Readers will recall that we reported that the Biden Administration had instructed OSHA to issue revised guidance to employers on workplace safety measures during the COVID-19 pandemic. These guidelines were published on Friday. As stated by OSHA, the guidance “is intended to inform employers and workers in most workplace settings outside of healthcare to help them identify risks of being exposed to or contracting COVID-19 at work and help them determine appropriate control measures to implement.”
This guidance appears to apply only to non-healthcare and emergency response settings. As it notes, separate guidance applicable to those entities, referring to the CDC and OSHA guidelines. The guidance notes that its recommendations “are advisory in nature, informational in content, and intended to assist employers in providing a safe, healthful workplace.”

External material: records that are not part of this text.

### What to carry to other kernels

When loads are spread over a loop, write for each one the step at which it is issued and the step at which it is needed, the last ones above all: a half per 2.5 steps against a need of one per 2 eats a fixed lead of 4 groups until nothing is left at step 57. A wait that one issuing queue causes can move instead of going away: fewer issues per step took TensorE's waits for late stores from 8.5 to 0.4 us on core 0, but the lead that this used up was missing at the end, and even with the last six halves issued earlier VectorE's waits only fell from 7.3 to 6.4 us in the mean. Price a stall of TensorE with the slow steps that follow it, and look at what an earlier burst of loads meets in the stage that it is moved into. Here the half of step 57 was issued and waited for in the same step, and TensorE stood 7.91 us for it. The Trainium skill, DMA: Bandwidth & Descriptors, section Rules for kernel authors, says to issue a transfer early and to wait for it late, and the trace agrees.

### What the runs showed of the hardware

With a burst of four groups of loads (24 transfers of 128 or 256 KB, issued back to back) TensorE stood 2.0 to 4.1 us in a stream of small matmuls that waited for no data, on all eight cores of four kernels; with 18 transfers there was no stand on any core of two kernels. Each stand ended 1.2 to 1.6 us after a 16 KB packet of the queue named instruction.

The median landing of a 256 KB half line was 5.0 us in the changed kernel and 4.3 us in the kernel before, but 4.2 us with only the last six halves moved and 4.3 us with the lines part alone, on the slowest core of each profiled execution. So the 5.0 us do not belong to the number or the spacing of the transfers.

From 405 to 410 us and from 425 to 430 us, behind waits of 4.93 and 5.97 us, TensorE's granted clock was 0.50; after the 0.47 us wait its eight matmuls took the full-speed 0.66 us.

Regardless of the fact that the guidance is not law, in order to ensure compliance with OSHA’s “general duty” clause, all employers are strongly encouraged to read it thoroughly to determine what, if any, changes need to be made to their workplaces. The guidelines do several things. The first is to instruct employers to implement a COVID-19 Prevention Program, nothing that the “most effective programs engage workers, their union, or other representatives in the program’s development.
They include the following key elements, conducting a hazard assessment, identifying a combination of measures that limit the spread of COVID-19 in the workplace, adopting measures to ensure that workers who are infected or potentially infected are separated and sent home from the workplace, and implementing protections from retaliation for workers who raise COVID-19 related concerns.”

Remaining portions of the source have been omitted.